Resultado? Sem resposta até ao momento! Nem um link, uma resposta, uma satisfação! (tenho conhecimento de que não fui caso único)
Três questões simples:

– Porque é que o evento no Facebook foi cancelado, e não se fez a transmissão que estava planeada através de um Live? (fosse por esta plataforma ou outra qualquer);

– Porque não foi disponibilizado um link no site da Câmara ou nas redes sociais, para que todos aqueles que quisessem assistir aos trabalhos da Assembleia tivessem essa oportunidade?;

– Porque é que não houve resposta a cidadãos que solicitaram o link pela via indicada pelo município, a tempo e horas, e por variadas vezes?

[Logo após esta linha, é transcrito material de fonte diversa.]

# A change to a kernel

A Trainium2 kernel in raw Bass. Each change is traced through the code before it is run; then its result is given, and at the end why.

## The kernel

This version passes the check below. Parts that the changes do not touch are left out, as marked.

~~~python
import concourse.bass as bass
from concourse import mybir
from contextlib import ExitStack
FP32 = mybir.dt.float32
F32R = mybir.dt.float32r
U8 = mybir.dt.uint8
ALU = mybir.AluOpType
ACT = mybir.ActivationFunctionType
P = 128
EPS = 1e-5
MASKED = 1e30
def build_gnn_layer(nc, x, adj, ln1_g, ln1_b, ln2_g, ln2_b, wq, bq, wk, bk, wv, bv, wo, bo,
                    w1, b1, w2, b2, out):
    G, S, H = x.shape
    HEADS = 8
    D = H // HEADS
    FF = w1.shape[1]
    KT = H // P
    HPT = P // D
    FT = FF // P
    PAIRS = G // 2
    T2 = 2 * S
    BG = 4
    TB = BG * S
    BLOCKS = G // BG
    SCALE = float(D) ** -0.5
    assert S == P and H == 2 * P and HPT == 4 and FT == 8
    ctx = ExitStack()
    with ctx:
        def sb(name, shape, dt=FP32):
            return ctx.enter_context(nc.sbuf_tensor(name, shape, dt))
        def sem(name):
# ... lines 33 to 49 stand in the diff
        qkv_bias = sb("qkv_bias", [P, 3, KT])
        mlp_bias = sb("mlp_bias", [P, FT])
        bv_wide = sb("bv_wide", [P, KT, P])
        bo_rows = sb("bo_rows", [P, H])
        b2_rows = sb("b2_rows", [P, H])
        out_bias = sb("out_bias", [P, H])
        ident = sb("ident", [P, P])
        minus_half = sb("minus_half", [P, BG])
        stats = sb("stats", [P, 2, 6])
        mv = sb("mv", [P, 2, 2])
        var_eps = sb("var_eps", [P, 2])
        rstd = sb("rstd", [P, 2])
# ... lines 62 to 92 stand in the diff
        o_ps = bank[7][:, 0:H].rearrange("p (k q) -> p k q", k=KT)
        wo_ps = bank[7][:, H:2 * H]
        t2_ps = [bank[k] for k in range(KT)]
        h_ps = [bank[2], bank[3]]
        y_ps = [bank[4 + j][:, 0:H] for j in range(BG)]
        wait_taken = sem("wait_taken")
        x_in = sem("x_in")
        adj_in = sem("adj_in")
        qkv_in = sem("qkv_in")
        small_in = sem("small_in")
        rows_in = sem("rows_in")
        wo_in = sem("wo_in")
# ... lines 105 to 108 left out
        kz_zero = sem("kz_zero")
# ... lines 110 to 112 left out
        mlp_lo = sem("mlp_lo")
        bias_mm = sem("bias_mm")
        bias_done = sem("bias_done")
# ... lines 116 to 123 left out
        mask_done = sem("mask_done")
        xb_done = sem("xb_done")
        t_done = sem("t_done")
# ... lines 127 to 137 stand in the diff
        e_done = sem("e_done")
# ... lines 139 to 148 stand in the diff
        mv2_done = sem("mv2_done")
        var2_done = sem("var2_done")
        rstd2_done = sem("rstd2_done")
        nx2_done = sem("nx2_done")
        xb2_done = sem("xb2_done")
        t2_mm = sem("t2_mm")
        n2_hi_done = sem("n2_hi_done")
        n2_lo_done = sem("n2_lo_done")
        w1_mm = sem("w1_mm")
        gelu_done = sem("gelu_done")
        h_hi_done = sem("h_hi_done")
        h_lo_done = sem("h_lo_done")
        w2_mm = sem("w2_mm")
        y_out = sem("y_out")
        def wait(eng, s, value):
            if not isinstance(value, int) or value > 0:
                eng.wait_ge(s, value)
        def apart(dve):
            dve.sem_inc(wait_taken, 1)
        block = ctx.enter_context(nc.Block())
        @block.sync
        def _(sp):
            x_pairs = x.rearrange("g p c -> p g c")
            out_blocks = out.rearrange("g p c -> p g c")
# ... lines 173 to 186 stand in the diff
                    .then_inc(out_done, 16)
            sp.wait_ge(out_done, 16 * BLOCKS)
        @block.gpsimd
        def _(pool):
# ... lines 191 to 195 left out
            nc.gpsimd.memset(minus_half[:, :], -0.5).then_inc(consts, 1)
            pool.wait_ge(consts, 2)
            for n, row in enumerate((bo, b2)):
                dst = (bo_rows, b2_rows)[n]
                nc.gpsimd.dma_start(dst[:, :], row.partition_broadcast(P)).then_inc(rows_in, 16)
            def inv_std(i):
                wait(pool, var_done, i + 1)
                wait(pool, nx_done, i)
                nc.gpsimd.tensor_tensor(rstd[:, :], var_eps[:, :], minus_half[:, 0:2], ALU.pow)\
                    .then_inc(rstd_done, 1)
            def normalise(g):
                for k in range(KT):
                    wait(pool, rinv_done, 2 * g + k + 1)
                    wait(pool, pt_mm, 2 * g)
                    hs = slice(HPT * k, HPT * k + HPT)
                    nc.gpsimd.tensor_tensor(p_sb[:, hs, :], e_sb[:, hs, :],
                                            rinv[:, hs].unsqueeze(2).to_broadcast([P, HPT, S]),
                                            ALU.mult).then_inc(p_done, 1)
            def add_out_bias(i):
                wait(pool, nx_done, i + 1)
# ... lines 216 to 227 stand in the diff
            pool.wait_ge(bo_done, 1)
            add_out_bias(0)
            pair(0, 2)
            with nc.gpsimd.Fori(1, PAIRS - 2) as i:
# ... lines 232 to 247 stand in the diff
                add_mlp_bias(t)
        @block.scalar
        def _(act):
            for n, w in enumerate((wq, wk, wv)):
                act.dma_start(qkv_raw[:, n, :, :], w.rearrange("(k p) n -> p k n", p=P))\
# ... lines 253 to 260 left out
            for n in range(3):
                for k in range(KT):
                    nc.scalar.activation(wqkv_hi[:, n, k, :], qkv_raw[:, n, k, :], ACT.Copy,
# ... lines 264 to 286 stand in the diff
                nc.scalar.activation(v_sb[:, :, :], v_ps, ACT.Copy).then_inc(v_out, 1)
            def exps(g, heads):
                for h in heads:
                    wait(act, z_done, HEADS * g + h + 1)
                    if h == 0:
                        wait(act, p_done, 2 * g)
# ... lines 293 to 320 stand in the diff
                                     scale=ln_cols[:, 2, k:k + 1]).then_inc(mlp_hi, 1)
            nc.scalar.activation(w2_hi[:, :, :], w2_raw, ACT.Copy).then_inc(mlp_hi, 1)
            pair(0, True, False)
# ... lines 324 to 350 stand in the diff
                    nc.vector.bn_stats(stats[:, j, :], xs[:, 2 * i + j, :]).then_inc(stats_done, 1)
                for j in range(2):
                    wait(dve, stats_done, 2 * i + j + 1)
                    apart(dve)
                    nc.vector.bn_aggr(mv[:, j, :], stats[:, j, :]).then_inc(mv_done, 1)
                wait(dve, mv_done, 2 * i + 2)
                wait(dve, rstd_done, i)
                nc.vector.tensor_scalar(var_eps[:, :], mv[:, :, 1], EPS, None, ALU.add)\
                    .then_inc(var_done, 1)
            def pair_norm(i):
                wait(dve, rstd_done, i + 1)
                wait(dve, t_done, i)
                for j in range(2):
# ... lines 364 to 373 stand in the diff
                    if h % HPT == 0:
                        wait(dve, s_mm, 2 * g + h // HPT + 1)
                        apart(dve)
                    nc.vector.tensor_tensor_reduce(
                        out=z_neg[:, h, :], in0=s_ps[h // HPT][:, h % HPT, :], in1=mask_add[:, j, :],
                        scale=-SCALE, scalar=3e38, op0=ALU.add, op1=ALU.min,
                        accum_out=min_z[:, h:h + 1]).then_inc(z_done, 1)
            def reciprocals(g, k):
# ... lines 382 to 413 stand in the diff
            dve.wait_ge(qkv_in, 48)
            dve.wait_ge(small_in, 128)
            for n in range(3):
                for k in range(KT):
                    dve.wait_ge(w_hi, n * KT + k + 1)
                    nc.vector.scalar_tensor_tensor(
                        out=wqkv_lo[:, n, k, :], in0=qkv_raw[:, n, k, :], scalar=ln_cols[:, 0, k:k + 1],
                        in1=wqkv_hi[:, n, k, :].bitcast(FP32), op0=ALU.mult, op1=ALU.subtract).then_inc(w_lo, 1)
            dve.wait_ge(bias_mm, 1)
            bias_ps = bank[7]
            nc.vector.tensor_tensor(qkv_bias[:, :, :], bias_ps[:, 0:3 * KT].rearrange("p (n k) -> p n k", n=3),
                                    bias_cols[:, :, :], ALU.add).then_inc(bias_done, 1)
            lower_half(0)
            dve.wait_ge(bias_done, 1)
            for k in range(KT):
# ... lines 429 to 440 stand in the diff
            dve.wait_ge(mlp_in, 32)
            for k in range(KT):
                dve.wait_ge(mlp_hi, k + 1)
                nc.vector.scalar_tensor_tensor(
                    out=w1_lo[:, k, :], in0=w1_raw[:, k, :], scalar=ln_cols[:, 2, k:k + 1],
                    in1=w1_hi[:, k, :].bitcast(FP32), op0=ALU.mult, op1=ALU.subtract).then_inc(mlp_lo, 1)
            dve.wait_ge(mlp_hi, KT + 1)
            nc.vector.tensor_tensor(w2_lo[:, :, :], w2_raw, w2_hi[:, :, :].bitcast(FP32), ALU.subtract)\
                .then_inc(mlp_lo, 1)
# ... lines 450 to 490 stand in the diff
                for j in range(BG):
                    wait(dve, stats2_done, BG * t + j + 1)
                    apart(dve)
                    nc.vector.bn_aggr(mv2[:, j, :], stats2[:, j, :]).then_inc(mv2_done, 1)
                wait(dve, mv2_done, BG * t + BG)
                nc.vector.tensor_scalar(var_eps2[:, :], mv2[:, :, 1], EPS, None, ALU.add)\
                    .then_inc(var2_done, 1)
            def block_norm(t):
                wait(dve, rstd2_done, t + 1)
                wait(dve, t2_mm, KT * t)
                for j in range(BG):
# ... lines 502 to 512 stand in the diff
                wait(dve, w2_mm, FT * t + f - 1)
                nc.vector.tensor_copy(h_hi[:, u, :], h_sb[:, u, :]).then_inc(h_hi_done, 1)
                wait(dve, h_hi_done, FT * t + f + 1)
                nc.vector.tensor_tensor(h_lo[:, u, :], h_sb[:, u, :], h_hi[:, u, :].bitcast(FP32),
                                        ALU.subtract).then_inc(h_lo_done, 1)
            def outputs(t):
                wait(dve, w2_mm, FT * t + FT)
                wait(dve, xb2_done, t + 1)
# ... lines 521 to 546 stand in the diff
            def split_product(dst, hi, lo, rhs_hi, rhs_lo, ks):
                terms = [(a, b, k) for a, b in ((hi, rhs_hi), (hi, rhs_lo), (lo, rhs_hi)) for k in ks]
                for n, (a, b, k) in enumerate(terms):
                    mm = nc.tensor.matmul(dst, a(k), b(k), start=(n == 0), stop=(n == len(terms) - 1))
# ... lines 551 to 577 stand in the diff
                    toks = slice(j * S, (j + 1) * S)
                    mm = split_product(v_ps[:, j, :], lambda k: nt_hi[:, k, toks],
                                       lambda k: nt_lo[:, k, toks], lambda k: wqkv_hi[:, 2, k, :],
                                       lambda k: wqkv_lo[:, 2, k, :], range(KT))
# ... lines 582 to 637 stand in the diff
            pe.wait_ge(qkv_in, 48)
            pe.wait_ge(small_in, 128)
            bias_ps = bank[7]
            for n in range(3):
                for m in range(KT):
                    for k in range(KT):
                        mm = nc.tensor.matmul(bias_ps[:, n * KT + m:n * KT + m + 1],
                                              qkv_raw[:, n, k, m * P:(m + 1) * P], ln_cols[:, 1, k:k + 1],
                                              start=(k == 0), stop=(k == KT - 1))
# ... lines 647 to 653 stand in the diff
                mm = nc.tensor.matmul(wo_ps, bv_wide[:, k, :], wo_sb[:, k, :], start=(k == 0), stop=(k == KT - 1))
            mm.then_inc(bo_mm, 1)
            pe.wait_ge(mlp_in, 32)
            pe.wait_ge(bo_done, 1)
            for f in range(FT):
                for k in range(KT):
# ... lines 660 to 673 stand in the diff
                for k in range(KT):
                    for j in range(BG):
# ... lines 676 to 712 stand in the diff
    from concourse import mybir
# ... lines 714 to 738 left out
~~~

Não querendo especular, porque facilmente todos os que conhecemos os intervenientes deduzimos os porquês, seria importante haver um esclarecimento por parte deste órgão sobre o que se passou nesta Assembleia Municipal Extraordinária, supostamente pública! Imaginando que uma desculpa tipo “falhas técnicas” não colherá aceitação junto de ninguém, tendo em conta que há meios e capacidade suficientes nos serviços do município para fazer a transmissão online dos trabalhos. Ou estamos mesmo pior do que estávamos em 2009?!

Esta capacidade que a Câmara tem em dar show-off (sim, relembro que o Sr. Presidente da Câmara faz os seus diretos no Facebook da autarquia, para propaganda pessoal e respondendo apenas às perguntas que quer, e não a todas as que lhe são colocadas), e a de simular a existência de uma democracia saudável, rica, plural, e que deseja realmente a participação dos seus cidadãos nos mais elementares atos autárquicos, já é conhecida de muitos, e de há muito. Mas quando esperamos não nos surpreender mais, pois aí armam eles mais uma encruzilhada para distanciar os cidadãos das suas instituições, dos seus direitos!

Ao fim de quase 8 anos, só não conhece a forma de fazer política em Aveiro quem anda alheado da vida pública, e só se deixa enganar por mais 4, quem gostar de ser gozado, literalmente gozado, por quem se acha acima de tudo e de todos.

Mas, não culpemos unicamente o Sr. Presidente da Câmara (o cérebro que em si concentra e tudo decide), a responsabilidade máxima, neste caso em concreto, é do Sr. Presidente da Assembleia Municipal, decisor máximo sobre este órgão e em última instância o que terá de vir a público dar resposta ao que aconteceu, e que nada favorece a sua imagem, dedicação à vida pública e apelos à participação cívica.

Não espero milagres, mas espero que os Aveirenses não se deixem enganar por quem não quer mais do que, impostos, taxas, obediência, subserviência e votos! A democracia boa ou má, os políticos bons ou maus, as políticas de excelência ou medíocres, estão cá e deverão ser sempre respeitados, sob pena de os cidadãos deixarem de a respeitar, de a exercer e de a cuidar.

* Gestor, eleito do PS na Assembleia de Freguesia de Cacia.